(ORDO NEWS) — The stone structure of Carraig-a-Mhaistin, discovered many years ago in the Irish harbor of Cork, has finally been identified by scientists as a megalithic dolmen. According to the Irish Examiner, experts were previously unsure if it was a prehistoric monument or a 19th-century “nonsense”.
A new study by archaeologist Michael Gibbons has shown that the monument is actually a megalithic dolmen. The monument also consists of a small chamber on the western side of the pyramid.
The man-made stone pile marking the burial mound measures 82 feet long and 15 feet wide.
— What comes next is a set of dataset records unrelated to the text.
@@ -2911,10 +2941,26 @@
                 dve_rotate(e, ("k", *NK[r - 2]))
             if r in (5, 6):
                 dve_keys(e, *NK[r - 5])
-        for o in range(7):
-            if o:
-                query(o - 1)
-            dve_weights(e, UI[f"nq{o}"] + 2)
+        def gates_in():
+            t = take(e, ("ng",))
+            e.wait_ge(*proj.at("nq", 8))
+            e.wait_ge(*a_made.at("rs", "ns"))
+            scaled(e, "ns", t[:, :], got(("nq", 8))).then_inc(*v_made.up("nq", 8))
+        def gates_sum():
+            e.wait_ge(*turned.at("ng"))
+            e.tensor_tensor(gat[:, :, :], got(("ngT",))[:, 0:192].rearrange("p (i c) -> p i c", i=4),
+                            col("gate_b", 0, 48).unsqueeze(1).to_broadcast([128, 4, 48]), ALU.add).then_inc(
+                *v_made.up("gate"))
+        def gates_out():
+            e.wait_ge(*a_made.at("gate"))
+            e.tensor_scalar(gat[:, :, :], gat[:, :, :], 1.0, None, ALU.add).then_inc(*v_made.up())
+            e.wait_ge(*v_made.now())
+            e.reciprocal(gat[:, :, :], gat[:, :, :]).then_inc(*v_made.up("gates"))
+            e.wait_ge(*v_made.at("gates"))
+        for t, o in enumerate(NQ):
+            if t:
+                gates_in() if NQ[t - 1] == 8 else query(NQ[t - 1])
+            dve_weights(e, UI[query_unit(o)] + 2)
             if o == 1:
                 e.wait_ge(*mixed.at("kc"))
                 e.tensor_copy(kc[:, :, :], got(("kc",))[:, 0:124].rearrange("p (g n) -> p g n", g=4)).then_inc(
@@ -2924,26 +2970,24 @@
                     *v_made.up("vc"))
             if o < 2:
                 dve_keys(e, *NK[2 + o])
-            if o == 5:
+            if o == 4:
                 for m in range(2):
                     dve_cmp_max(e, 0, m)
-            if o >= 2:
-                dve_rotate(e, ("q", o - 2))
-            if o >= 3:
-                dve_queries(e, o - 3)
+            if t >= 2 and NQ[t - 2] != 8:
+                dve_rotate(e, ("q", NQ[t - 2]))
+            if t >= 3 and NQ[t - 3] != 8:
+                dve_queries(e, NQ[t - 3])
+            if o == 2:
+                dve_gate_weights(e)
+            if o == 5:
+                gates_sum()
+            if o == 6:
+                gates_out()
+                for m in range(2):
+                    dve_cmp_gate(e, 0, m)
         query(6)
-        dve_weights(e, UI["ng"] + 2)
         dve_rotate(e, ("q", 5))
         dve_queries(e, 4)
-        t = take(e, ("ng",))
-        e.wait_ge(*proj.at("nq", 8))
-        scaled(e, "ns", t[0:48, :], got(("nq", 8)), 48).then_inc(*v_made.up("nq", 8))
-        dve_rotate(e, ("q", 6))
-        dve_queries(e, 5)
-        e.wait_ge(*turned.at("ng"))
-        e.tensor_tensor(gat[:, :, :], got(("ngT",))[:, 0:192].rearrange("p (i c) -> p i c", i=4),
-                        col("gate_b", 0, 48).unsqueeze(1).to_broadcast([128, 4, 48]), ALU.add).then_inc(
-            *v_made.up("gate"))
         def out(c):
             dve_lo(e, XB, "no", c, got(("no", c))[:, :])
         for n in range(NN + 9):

The pyramid of stones was not previously found, as it was under water.
Gibbons believes that the rest of the pyramid may be “partially buried in estuarine mud”.
It is not clear exactly when the sea level in the area rose, but it is believed that it has remained stable for the past 2,000 years.
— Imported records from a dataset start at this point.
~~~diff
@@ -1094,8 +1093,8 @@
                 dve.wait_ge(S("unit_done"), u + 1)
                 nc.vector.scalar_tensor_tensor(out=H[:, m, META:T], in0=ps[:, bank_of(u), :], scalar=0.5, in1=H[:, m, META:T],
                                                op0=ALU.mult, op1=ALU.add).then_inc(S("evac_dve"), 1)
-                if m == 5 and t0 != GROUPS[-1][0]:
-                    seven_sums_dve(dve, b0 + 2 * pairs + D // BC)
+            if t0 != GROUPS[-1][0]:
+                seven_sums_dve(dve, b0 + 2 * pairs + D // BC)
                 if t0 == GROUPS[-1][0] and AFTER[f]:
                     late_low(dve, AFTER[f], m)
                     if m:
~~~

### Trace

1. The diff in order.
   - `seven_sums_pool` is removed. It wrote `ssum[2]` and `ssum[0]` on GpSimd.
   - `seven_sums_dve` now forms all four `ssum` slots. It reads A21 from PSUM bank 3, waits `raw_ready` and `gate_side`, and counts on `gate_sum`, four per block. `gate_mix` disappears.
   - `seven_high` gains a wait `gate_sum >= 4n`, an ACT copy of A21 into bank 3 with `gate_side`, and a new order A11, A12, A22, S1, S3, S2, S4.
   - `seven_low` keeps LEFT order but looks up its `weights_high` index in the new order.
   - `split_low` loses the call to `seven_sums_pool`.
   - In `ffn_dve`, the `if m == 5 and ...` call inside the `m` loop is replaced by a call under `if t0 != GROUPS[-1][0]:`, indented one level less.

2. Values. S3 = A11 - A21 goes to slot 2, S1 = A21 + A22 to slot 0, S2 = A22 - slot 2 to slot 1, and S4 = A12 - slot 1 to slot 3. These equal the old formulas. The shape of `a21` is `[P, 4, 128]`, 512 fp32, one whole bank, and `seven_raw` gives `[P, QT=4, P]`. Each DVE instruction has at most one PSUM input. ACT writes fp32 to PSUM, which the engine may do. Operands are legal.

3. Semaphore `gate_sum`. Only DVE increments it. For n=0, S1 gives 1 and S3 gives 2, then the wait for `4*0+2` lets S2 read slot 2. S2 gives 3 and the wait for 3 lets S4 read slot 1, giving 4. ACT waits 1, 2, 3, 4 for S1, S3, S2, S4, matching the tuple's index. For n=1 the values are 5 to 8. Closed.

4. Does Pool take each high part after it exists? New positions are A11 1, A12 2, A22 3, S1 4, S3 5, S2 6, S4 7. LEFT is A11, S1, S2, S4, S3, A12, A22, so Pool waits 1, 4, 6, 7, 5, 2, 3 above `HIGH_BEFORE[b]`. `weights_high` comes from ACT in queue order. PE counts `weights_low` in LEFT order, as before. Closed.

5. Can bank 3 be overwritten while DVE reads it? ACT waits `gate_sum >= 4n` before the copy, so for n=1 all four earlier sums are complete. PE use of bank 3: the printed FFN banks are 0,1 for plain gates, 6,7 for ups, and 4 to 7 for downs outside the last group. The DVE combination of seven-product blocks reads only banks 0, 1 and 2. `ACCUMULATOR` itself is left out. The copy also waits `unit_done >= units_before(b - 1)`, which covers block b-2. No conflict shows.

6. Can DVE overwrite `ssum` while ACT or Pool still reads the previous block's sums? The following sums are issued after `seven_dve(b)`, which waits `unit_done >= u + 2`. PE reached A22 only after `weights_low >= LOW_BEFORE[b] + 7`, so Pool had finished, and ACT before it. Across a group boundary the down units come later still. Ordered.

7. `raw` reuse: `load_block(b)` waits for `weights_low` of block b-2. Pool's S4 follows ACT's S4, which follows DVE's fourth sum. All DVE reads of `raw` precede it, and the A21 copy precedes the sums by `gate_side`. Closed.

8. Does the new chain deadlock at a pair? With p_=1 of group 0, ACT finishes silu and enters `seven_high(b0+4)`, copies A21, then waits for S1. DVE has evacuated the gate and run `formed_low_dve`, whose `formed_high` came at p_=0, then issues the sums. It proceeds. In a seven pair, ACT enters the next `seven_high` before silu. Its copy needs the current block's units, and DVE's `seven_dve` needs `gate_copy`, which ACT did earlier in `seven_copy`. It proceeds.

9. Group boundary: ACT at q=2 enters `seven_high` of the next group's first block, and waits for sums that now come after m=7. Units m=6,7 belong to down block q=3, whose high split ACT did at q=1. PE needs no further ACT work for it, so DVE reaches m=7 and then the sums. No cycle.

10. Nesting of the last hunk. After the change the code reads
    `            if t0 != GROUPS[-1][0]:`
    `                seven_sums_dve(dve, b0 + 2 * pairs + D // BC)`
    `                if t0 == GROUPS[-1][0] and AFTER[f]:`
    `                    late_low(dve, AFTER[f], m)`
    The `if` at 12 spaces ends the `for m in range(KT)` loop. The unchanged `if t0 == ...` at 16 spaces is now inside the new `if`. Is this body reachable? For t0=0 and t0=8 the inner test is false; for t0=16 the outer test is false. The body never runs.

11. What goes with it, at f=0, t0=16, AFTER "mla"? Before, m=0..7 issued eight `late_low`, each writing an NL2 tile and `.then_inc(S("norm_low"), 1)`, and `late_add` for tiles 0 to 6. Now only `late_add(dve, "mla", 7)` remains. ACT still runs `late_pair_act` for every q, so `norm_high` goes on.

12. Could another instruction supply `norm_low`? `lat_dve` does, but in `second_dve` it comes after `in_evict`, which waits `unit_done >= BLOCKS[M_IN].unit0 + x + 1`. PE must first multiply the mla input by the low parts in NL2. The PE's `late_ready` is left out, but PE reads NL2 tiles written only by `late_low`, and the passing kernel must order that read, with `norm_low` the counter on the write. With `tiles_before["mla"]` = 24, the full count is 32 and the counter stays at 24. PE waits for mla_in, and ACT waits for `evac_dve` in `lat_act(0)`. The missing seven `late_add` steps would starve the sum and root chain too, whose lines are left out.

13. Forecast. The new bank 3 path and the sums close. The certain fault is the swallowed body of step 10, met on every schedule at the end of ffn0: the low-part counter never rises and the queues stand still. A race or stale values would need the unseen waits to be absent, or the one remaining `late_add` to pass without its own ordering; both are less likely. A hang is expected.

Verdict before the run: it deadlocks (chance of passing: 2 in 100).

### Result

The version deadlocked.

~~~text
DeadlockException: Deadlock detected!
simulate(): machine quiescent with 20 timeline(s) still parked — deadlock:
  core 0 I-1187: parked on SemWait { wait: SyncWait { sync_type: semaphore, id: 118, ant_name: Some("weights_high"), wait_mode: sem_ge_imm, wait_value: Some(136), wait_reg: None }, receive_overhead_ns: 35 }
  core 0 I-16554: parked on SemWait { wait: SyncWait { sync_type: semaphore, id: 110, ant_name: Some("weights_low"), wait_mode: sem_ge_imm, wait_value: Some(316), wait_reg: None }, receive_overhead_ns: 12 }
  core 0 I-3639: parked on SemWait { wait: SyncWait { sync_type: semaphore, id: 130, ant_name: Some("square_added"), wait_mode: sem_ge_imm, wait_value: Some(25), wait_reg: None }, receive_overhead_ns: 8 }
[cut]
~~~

There is another tomb with a tidal portal on the island.
In Irish folklore, portal tombs or dolmens were often known as Diarmuid and Greine Lodge, the final resting place of a fugitive couple who, legend has it, was pursued by Greine’s husband Fionn mac Cumhail.
Many of these were built close to the coast; however, due to the movement of plates in the Atlantic Ocean, most of them have not survived, including the only megalithic tomb of Sherkin Island in the town of Slievemore.